Cómo prepararse para cada prueba
Preparación para el TAC
Si la exploración requiere contraste intravenoso, es necesario acudir en ayunas de al menos cuatro a seis horas. Informa al médico sobre posibles alergias al yodo, problemas renales, diabetes tratada con metformina o posibilidad de embarazo. Retira los objetos metálicos de la zona a explorar (joyas, piercings, cinturones). El procedimiento es rápido, generalmente indoloro, y podrás reincorporarte a tu actividad normal inmediatamente después.
Preparación para la resonancia magnética
Antes de la RM, deberás rellenar un cuestionario de seguridad detallado sobre implantes metálicos, prótesis, marcapasos, clips quirúrgicos u otros dispositivos. Retira todos los objetos metálicos del cuerpo (reloj, joyas, tarjetas de crédito, llaves, horquillas). Si sufres claustrofobia, informa al equipo médico con antelación para que puedan administrarte un ansiolítico suave si es necesario. Si la exploración requiere contraste con gadolinio, puede necesitarse ayuno previo y una analítica reciente de función renal.
El seguro de salud y el acceso a pruebas de imagen
Tanto el TAC como la resonancia magnética son pruebas costosas. En el sistema público de salud pueden requerir semanas o incluso meses de espera salvo en situaciones de urgencia. Contar con un seguro de salud privado permite acceder a estas pruebas diagnósticas en plazos significativamente más cortos, lo que puede ser determinante cuando se sospecha una patología grave que requiere un diagnóstico rápido para iniciar el tratamiento lo antes posible.

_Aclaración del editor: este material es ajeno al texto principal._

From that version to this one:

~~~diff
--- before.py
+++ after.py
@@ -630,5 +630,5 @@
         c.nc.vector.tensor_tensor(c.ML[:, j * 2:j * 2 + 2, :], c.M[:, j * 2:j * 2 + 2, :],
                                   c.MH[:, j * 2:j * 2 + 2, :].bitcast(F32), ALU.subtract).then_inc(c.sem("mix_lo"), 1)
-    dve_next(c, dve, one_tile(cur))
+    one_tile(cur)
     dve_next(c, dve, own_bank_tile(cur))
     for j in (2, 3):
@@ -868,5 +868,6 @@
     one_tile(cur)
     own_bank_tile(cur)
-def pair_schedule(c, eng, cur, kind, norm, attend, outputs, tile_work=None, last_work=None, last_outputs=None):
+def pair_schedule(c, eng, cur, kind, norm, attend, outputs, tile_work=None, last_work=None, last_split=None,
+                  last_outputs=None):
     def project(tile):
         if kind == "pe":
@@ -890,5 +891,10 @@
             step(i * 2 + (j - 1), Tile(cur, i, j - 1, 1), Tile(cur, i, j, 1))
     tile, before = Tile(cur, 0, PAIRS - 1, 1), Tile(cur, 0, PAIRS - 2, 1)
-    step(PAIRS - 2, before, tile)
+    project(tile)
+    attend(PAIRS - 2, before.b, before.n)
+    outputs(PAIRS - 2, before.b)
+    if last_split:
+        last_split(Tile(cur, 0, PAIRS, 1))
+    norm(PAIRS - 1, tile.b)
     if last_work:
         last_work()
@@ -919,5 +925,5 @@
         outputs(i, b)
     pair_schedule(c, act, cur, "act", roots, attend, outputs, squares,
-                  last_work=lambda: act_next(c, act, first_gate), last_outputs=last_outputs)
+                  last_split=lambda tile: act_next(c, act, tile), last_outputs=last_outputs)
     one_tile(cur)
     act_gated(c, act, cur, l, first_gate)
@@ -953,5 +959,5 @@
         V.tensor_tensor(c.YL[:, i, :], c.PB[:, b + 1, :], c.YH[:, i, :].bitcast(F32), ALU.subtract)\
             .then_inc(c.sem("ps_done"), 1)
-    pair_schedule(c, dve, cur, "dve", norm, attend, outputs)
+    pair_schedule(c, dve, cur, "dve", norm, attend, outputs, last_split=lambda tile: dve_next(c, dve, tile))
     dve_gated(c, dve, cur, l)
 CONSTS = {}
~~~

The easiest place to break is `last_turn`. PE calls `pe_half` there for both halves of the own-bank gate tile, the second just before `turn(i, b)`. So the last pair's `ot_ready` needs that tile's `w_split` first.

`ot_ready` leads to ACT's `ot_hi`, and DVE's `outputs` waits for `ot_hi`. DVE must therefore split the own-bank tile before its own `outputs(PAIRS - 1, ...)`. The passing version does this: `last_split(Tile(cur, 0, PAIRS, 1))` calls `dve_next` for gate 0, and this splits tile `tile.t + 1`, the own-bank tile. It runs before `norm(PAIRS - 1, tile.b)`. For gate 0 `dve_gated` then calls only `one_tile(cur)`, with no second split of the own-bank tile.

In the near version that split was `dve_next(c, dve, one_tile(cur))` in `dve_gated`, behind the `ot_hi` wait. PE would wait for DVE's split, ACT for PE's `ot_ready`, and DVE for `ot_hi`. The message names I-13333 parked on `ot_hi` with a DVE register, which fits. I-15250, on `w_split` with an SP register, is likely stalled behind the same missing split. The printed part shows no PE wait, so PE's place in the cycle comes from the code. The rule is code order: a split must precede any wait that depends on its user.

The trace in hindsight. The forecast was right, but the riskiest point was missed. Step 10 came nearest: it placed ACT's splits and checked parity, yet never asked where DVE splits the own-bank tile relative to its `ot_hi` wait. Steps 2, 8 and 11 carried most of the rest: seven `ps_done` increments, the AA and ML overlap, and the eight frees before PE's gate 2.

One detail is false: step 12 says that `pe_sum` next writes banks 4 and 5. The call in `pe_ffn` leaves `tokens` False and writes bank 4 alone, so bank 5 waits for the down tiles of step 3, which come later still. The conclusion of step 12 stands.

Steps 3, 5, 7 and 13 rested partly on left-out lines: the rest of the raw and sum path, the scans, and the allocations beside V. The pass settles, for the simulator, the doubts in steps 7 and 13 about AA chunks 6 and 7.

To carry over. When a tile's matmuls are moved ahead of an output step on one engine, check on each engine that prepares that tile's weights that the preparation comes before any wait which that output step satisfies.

Las principales aseguradoras del mercado español incluyen en sus pólizas la cobertura de pruebas de imagen avanzadas como el TAC y la resonancia magnética, con acceso a equipos de última generación y profesionales radiólogos especializados en cada área anatómica. La disponibilidad de centros con tecnología de alto nivel se distribuye por toda la geografía nacional, facilitando el acceso independientemente de la localidad de residencia del asegurado.
Si tu médico te ha solicitado alguna de estas pruebas, consulta con tu aseguradora las opciones disponibles para realizarla en el menor plazo posible. Un diagnóstico precoz y preciso es el primer paso para un tratamiento eficaz, y las pruebas de imagen son una herramienta fundamental e insustituible para conseguirlo.
Preguntas frecuentes
¿Qué diferencia hay entre resonancia magnética y TAC?
La resonancia magnética usa ondas de radio e imanes para obtener imágenes detalladas de tejidos blandos, mientras que el TAC utiliza rayos X para crear cortes transversales del cuerpo. La resonancia es mejor para el sistema nervioso y tejidos blandos, mientras que el TAC es más útil para lesiones óseas, traumatismos y enfermedades pulmonares.
¿Cuándo se recomienda una resonancia en lugar de un TAC?
Se recomienda una resonancia cuando se necesita evaluar lesiones en tejidos blandos, el cerebro, la médula espinal, articulaciones o vasos sanguíneos con mayor detalle, especialmente en casos de tumores, anomalías neurológicas o problemas en el sistema nervioso central.
¿Es más doloroso hacer una resonancia o un TAC?
Ninguna de las dos pruebas causa dolor, pero la resonancia suele ser más ruidosa y puede causar incomodidad por claustrofobia debido al escáner cerrado. El TAC es más silencioso y menos estrecho, lo que lo hace más cómodo para algunos pacientes.
¿Puede el TAC detectar tumores como la resonancia?
Sí, el TAC puede detectar tumores y evaluar su extensión, especialmente en órganos internos y estructuras óseas. Sin embargo, la resonancia ofrece mayor detalle en tejidos blandos, lo que la hace preferible para ciertos tipos de tumores, como los cerebrales o en órganos abdominales.